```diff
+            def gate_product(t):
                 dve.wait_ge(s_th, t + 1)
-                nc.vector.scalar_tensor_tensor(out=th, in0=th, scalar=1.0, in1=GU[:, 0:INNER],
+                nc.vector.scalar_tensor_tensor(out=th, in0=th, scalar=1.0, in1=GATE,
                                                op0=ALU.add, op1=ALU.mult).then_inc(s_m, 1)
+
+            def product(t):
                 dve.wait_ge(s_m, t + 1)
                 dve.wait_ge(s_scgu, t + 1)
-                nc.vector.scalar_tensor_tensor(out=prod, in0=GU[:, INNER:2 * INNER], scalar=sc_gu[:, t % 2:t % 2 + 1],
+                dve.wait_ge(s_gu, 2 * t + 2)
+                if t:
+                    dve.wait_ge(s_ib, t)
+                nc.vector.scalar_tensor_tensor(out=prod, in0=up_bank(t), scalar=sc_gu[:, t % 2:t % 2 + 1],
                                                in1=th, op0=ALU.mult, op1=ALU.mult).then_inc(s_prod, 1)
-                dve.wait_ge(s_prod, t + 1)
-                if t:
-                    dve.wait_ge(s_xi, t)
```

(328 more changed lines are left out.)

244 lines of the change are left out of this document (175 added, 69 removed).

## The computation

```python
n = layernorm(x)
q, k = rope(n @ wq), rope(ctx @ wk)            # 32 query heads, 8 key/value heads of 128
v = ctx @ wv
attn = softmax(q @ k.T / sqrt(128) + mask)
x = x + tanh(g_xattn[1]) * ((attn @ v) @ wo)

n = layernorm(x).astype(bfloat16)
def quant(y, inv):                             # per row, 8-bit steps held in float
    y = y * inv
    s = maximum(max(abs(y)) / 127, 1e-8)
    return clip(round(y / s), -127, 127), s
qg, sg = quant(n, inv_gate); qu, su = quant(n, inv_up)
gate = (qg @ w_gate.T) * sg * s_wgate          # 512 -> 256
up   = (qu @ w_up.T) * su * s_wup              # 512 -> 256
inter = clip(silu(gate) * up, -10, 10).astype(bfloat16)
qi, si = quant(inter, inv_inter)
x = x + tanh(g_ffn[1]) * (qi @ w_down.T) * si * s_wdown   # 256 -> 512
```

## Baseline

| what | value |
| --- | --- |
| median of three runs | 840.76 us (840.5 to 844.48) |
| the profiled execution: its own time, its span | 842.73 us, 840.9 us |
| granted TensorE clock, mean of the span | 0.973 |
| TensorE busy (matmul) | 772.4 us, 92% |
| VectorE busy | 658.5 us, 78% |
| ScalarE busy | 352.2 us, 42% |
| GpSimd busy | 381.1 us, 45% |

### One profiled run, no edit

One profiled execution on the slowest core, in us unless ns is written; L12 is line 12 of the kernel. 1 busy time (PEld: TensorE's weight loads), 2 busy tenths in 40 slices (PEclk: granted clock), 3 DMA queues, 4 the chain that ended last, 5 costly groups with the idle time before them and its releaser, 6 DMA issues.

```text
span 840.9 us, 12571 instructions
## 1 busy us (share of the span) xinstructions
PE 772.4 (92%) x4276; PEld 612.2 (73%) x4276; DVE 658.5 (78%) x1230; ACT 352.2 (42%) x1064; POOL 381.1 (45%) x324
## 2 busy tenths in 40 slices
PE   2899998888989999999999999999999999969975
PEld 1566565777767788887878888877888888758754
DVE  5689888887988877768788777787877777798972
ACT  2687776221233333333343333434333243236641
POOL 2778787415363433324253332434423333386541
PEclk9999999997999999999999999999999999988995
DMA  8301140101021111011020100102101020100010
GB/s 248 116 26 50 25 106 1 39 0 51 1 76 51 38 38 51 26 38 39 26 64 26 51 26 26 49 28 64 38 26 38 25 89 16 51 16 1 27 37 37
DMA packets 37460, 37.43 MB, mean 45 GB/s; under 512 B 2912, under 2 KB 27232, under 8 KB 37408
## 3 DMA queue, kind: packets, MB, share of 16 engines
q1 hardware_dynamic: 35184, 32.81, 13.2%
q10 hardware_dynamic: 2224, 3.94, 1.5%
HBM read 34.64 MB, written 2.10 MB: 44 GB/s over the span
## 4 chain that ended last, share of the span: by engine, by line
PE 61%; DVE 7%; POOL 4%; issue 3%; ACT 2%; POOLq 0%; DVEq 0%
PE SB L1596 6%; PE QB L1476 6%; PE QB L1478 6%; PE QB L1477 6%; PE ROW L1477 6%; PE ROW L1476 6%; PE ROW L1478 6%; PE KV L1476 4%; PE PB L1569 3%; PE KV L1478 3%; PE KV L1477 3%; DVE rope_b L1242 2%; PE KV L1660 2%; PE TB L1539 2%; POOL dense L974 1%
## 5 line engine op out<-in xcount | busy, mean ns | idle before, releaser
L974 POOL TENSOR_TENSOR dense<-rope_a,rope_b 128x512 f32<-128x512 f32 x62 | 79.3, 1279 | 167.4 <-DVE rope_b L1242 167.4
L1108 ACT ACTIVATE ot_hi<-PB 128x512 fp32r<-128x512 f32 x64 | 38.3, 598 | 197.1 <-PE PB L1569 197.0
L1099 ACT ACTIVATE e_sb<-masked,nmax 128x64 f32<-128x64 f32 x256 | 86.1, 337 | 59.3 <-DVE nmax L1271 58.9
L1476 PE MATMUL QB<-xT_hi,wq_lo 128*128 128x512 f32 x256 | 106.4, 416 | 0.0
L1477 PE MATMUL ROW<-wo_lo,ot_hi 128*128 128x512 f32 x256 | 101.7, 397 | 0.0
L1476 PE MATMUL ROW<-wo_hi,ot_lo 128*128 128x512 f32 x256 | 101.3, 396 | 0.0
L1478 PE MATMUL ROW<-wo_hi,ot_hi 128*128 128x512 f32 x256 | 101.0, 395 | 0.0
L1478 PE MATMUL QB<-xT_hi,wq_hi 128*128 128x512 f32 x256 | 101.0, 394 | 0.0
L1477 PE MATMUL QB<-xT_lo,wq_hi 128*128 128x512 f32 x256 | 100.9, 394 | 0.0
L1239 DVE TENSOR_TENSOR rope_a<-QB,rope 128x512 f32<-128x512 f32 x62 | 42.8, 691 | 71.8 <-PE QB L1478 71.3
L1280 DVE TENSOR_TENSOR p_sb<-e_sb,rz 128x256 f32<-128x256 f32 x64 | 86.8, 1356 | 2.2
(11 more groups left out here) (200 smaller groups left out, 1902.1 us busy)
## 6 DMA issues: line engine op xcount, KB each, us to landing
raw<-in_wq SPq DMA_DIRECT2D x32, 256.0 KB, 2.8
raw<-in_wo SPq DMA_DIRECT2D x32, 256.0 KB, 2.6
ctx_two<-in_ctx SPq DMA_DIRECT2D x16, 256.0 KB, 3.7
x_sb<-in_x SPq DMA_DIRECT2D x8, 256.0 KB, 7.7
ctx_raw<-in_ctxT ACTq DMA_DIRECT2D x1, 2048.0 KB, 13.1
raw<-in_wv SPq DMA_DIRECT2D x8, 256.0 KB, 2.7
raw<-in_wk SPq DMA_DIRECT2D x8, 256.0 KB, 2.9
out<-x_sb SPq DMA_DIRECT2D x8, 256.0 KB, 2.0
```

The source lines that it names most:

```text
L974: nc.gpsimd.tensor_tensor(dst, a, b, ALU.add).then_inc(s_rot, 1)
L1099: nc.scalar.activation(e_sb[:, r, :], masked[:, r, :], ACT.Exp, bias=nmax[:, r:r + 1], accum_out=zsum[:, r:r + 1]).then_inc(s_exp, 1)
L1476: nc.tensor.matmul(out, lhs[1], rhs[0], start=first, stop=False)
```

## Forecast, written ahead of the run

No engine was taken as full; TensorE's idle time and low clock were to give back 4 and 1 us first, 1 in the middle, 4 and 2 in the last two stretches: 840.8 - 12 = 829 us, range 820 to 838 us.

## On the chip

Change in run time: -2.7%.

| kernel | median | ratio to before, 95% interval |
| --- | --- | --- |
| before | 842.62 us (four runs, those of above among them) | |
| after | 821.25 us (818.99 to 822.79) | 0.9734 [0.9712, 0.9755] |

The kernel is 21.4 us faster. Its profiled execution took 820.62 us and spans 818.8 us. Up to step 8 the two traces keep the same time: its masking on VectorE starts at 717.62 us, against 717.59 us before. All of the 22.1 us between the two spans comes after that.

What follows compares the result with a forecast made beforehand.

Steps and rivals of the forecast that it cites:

▶ DESCRIPTION OF THE TASK
Look through the material above and pick out each line holding the word "that".

▶ SOLUTION FOR THIS EXERCISE
One profiled execution on the slowest core, in us unless ns is written; L12 is line 12 of the kernel. 1 busy time (PEld: TensorE's weight loads), 2 busy tenths in 40 slices (PEclk: granted clock), 3 DMA queues, 4 the chain that ended last, 5 costly groups with the idle time before them and its releaser, 6 DMA issues.
## 4 chain that ended last, share of the span: by engine, by line
The source lines that it names most:
The kernel is 21.4 us faster. Its profiled execution took 820.62 us and spans 818.8 us. Up to step 8 the two traces keep the same time: its masking on VectorE starts at 717.62 us, against 717.59 us before. All of the 22.1 us between the two spans comes after that.
Steps and rivals of the forecast that it cites:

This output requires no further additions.